The prize was reintroduced by Jockey Club Racecourses in tribute to the recently deceased Kauto Star, who actually managed the feat after winning the first of his four Lancashire Chases in 2006, but he was a young, boundless improver back then. Today’s five runners, on the other hand, are all fully exposed and we know, pretty much for certain, that such heroics are beyond them.

But while all the Polo mints in the world would not persuade Silviniaco Conti to dash up Prestbury Park’s final hill, his record away from Cheltenham is first class: six Grade One wins comprising two King Georges, two Betfred Bowls at Aintree and two victories in this contest.
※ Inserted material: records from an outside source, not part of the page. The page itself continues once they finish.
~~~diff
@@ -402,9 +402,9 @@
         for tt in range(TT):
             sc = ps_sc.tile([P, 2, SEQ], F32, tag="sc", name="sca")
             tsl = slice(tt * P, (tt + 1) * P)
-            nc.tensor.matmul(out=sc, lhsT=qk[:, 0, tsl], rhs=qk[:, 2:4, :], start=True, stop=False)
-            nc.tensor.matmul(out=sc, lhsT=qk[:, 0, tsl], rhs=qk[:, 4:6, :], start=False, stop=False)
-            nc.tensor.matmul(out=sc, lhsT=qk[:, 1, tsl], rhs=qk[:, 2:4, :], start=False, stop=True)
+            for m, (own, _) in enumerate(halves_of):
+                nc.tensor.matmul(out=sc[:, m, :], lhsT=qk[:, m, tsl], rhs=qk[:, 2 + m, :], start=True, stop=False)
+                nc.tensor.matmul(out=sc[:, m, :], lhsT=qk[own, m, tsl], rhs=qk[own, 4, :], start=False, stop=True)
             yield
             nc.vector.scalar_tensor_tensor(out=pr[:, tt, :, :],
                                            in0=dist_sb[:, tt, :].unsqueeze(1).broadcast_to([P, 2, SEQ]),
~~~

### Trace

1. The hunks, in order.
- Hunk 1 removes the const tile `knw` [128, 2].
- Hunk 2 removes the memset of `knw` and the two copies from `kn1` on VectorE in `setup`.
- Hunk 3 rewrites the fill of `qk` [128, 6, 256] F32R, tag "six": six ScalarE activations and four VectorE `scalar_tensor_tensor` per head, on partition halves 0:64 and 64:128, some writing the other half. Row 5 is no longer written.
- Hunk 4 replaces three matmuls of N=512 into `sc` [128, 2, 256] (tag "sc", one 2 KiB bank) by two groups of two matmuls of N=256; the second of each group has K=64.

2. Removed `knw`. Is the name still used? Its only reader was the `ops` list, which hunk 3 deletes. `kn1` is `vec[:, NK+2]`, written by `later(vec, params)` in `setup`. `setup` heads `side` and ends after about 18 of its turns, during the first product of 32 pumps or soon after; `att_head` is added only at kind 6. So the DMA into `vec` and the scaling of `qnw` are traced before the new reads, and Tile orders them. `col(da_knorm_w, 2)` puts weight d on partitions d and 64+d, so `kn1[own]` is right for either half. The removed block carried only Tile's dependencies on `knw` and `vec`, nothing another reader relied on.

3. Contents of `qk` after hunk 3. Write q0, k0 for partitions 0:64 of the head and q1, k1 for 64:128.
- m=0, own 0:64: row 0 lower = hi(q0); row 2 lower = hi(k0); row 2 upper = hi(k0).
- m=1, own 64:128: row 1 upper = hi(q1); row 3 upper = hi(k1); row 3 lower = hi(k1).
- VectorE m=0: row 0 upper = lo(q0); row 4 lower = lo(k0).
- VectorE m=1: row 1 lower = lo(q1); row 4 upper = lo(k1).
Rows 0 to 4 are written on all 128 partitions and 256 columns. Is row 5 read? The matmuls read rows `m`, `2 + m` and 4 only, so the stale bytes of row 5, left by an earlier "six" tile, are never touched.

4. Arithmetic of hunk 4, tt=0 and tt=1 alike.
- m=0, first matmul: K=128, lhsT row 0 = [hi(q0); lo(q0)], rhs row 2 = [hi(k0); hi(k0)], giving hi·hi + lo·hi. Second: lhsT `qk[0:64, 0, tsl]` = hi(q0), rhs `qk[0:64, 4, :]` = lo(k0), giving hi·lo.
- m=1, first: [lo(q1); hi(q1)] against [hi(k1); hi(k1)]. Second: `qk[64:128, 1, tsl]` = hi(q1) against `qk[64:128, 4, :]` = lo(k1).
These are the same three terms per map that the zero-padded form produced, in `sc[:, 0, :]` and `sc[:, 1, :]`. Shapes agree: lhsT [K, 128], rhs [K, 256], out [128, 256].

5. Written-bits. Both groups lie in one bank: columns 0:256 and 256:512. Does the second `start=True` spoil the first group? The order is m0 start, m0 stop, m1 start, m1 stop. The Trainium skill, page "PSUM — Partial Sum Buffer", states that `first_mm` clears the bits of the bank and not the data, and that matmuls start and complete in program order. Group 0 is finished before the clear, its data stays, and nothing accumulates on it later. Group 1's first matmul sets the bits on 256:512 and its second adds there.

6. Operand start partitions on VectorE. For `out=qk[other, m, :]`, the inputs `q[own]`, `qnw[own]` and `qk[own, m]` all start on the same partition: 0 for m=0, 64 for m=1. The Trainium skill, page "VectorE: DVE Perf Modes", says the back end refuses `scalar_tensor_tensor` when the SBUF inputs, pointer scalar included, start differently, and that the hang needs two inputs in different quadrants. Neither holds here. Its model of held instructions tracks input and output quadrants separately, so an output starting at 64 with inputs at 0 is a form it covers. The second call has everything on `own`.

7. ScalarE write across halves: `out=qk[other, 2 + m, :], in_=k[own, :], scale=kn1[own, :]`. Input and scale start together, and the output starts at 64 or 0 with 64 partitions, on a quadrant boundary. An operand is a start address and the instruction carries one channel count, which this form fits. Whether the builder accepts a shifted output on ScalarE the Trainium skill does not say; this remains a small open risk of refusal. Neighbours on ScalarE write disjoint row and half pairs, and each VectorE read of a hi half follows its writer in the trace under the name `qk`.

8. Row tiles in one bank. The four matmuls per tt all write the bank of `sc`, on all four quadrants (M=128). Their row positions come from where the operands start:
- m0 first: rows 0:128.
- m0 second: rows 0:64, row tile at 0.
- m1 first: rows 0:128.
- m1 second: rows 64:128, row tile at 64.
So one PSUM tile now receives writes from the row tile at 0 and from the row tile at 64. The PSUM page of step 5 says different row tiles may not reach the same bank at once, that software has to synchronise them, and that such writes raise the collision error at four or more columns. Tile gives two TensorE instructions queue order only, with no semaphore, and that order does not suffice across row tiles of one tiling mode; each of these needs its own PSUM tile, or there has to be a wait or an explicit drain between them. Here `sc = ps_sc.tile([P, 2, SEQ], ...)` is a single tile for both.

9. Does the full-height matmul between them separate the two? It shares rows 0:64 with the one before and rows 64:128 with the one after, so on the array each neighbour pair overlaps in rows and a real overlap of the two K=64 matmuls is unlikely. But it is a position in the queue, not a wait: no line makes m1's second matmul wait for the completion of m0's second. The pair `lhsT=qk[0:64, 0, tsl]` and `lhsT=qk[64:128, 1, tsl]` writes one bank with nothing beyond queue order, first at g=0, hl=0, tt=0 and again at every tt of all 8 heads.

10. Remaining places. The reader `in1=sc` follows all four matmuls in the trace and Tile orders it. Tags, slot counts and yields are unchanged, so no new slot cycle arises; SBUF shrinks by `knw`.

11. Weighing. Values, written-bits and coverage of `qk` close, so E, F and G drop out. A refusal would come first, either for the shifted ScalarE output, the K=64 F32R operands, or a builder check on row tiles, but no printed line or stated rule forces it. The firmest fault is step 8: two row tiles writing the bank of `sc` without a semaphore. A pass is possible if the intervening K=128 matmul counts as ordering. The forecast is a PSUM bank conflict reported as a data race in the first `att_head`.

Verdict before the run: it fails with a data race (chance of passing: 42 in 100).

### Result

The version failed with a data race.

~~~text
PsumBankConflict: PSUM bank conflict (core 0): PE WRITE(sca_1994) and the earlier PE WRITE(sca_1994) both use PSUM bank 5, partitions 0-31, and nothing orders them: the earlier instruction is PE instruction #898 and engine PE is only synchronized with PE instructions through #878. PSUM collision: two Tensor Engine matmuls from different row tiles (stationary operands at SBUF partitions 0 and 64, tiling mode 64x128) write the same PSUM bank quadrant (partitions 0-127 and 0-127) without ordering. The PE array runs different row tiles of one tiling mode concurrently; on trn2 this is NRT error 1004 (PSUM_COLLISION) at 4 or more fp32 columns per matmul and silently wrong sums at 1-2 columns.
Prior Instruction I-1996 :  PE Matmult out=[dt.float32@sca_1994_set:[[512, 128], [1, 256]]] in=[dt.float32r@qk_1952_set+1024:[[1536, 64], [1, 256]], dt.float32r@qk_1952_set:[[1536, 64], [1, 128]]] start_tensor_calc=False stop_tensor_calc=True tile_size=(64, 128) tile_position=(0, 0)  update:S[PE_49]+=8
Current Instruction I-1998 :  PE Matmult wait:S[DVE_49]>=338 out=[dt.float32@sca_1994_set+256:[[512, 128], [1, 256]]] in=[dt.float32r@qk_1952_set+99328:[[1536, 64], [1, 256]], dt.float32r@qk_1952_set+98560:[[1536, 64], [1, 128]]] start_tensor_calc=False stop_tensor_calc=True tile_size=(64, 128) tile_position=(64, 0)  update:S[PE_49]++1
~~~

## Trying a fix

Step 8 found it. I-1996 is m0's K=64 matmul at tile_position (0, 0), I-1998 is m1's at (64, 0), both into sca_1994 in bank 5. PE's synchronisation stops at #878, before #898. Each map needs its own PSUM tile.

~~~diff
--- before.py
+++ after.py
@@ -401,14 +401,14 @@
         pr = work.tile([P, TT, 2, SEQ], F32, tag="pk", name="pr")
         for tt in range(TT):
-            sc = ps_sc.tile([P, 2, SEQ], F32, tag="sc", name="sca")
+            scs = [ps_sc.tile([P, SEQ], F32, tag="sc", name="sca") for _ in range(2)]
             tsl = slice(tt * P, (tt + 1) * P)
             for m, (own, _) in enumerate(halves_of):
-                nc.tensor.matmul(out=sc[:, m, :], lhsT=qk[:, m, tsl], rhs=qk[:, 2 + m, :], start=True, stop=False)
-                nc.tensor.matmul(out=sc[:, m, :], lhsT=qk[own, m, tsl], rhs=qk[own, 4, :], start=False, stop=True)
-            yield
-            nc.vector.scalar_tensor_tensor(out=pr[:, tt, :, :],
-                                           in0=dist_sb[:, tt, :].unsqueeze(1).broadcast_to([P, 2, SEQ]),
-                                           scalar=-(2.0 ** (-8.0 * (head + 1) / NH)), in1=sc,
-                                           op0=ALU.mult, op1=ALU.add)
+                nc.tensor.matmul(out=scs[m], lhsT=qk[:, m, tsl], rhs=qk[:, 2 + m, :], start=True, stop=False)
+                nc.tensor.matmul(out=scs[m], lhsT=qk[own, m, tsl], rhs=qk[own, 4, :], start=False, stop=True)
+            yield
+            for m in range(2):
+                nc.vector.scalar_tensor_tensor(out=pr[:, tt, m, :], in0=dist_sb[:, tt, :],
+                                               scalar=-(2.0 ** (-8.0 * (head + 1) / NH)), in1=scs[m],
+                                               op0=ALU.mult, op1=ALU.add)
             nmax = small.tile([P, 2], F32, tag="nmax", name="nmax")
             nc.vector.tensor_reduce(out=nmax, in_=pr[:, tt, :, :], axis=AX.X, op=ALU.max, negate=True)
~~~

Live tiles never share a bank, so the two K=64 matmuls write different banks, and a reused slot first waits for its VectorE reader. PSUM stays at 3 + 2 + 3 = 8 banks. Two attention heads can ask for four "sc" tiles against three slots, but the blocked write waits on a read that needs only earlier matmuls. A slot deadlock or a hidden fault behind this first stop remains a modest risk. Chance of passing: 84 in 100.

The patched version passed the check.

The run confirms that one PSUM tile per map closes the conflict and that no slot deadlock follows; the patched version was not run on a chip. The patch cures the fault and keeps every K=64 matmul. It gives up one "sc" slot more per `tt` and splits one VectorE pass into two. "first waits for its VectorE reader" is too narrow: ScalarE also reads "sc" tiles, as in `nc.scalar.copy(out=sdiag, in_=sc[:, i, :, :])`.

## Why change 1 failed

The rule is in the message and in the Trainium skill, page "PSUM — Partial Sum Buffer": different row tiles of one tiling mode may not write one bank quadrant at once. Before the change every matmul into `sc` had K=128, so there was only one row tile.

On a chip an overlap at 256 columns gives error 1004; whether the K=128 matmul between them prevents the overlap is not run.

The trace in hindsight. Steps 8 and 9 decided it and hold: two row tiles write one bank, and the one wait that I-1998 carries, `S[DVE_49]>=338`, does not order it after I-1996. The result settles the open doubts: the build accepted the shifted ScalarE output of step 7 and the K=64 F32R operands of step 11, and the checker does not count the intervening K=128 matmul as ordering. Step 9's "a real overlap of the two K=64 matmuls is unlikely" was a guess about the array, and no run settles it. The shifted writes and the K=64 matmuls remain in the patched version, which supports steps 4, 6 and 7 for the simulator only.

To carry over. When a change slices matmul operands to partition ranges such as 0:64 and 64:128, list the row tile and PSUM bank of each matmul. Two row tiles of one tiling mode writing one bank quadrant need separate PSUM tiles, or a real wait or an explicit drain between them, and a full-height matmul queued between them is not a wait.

Warmed up by a recent encouraging spin over hurdles at Kempton, Paul Nicholls’ grand campaigner is again the one to beat this afternoon, although Cue Card, successful in the 2013 renewal and back to something like his best after an operation to free a trapped epiglottis, will be no pushover.

“The flat track on soft ground is made for him,” said Nicholls. “And that run will have done him the world of good.”

If there were a chaser with the profile to win the million this winter it was surely Willie Mullins’ brilliant six-year-old Vautour, favourite for both the King George and the Gold Cup and actually over in England today, but for the Grade Two 1965 Chase at Ascot, which he should win without breaking sweat.

Owners Susannah and Rich Ricci may have been tempted by the riches, but instead they looked at the bigger picture and, at this stage, an easier race over a shorter trip fits the schedule better.

Vautour was truly spectacular when winning the JLT Chase at Cheltenham last March, but his jockey, Ruby Walsh, is mindful of a stamina issue regarding the Gold Cup, one which may not be resolved until Boxing Day.

“If you don’t win the King George, you’re probably not going to win the Gold Cup, so that will probably guide us,” he told Racing UK.

Shortly after Michelle Payne made Melbourne Cup history early this month, Lizzie Kelly came within an inch of becoming the first woman to ride the winner in a French Grade One contest under either code when her mount Aubusson was caught on the line in an Auteuil hurdle.

Kelly and Aubusson landed Haydock’s valuable Fixed Brush Hurdle 12 months ago and the claimer now teams up with the attractively handicapped Tea For Two for the same connections, with first-rate prospects on ground he relishes.

Lurking further down the weights, however, is Venetia Williams’ French import Yala Enki, another mud-lover and very much one to keep on the right side of after he won a small race at Exeter easily on his second English start.